* WHAT TO PRODUCE: Using the records below, filter for lines that contain the string "stop" and copy them out.
[[ EXCERPTED RECORDS, beginning ]]
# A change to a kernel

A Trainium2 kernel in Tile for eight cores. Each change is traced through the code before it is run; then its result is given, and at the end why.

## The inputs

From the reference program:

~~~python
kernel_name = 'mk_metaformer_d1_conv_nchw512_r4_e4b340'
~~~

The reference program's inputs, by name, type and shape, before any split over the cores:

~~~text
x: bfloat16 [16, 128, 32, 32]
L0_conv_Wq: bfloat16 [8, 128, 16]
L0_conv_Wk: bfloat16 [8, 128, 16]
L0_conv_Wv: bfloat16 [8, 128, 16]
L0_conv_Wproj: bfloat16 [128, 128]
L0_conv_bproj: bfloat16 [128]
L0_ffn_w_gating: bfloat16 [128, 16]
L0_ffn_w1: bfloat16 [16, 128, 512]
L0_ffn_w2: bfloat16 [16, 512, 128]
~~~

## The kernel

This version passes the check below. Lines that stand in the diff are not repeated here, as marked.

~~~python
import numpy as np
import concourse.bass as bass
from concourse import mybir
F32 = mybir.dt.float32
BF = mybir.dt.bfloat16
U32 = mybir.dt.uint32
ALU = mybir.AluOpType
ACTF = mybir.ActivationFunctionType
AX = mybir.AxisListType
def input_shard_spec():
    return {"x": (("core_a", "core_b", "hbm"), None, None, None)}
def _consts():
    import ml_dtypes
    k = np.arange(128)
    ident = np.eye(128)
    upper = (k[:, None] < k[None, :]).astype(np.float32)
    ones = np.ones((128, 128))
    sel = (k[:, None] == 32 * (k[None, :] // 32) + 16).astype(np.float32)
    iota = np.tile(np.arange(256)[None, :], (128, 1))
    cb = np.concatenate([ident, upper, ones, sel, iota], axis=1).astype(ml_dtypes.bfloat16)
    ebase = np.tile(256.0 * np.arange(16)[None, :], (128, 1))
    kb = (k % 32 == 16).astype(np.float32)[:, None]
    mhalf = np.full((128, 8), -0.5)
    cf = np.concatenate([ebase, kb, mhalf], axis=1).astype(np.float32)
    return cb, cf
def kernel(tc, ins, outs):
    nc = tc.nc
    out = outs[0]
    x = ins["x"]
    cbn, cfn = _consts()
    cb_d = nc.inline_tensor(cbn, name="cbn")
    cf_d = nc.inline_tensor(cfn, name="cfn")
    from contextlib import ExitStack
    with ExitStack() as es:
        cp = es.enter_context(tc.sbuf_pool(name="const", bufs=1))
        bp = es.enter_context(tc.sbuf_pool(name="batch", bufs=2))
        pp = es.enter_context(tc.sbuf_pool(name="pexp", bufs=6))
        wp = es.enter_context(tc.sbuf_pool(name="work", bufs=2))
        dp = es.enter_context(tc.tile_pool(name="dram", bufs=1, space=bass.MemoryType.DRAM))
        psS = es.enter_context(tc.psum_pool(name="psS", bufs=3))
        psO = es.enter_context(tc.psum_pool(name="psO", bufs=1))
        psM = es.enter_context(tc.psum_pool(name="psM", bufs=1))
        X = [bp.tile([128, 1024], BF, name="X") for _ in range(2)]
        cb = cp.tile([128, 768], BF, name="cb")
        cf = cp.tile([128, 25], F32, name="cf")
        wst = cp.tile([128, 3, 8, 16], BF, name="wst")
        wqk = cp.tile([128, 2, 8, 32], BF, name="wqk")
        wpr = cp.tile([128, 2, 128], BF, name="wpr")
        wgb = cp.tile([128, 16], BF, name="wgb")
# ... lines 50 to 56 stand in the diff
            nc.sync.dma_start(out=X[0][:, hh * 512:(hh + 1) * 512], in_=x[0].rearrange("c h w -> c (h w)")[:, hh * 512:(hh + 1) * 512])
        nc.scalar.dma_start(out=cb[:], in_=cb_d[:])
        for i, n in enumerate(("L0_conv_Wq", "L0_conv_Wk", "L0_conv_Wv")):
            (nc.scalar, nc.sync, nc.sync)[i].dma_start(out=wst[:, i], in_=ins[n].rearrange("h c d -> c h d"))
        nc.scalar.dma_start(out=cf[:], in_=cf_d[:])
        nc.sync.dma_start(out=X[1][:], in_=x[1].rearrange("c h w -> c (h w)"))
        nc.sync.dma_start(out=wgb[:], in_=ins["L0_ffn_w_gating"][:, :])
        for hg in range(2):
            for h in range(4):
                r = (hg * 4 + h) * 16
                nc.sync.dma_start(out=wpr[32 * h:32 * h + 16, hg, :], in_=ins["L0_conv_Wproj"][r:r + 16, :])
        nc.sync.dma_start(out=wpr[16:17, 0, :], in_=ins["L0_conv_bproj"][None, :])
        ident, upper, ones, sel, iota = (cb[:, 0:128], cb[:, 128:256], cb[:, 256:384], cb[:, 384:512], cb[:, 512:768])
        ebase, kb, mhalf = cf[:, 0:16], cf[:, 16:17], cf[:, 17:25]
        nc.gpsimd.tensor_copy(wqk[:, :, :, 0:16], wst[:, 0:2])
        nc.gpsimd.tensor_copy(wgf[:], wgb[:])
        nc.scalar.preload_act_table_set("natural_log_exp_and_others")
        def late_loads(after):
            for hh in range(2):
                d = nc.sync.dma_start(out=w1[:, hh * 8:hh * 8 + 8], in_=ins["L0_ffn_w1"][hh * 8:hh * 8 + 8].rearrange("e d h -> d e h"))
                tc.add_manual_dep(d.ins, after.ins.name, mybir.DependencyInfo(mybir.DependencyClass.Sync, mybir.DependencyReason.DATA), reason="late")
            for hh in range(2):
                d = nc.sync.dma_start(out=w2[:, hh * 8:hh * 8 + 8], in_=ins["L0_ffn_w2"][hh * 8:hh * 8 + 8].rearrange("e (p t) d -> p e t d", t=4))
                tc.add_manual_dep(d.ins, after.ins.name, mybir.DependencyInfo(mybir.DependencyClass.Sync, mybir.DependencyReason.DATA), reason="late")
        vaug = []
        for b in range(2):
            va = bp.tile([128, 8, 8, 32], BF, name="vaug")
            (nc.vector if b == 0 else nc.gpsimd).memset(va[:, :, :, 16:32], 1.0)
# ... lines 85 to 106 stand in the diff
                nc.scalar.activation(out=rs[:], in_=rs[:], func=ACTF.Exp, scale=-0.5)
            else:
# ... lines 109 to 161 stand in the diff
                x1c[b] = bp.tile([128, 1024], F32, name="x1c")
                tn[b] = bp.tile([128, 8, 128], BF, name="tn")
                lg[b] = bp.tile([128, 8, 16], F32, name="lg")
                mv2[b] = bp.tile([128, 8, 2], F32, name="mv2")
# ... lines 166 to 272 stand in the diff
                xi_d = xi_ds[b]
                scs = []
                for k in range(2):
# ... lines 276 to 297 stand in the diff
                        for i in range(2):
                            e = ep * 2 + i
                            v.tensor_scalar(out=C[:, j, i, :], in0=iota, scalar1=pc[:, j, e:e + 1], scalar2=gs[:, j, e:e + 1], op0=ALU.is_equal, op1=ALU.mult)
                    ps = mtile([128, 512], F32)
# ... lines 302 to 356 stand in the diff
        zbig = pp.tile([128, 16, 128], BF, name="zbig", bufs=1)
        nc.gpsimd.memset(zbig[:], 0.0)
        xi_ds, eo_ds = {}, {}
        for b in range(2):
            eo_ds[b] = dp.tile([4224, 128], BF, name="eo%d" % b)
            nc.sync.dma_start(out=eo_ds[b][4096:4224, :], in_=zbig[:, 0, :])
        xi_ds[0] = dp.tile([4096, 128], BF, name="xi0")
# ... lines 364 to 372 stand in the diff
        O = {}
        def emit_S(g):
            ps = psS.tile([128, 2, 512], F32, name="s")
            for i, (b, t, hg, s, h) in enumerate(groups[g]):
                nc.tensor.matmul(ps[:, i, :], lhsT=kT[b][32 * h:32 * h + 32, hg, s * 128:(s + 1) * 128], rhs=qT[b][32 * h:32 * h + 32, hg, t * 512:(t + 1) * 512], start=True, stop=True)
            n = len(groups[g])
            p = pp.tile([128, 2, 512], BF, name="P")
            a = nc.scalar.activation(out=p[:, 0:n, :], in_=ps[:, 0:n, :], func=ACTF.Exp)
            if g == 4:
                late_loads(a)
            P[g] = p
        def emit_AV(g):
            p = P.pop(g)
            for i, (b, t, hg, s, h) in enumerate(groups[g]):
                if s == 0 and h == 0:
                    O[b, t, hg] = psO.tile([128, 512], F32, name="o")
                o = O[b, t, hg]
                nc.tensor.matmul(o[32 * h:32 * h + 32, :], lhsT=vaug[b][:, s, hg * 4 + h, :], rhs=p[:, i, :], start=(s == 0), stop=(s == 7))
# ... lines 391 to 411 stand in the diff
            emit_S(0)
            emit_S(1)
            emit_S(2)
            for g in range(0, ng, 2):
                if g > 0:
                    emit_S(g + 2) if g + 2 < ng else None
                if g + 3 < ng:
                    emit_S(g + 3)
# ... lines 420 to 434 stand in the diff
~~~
[[ EXCERPTED RECORDS, end ]]
* EXERCISE RESPONSE:
                nc.tensor.matmul(ps[:, i, :], lhsT=kT[b][32 * h:32 * h + 32, hg, s * 128:(s + 1) * 128], rhs=qT[b][32 * h:32 * h + 32, hg, t * 512:(t + 1) * 512], start=True, stop=True)
                nc.tensor.matmul(o[32 * h:32 * h + 32, :], lhsT=vaug[b][:, s, hg * 4 + h, :], rhs=p[:, i, :], start=(s == 0), stop=(s == 7))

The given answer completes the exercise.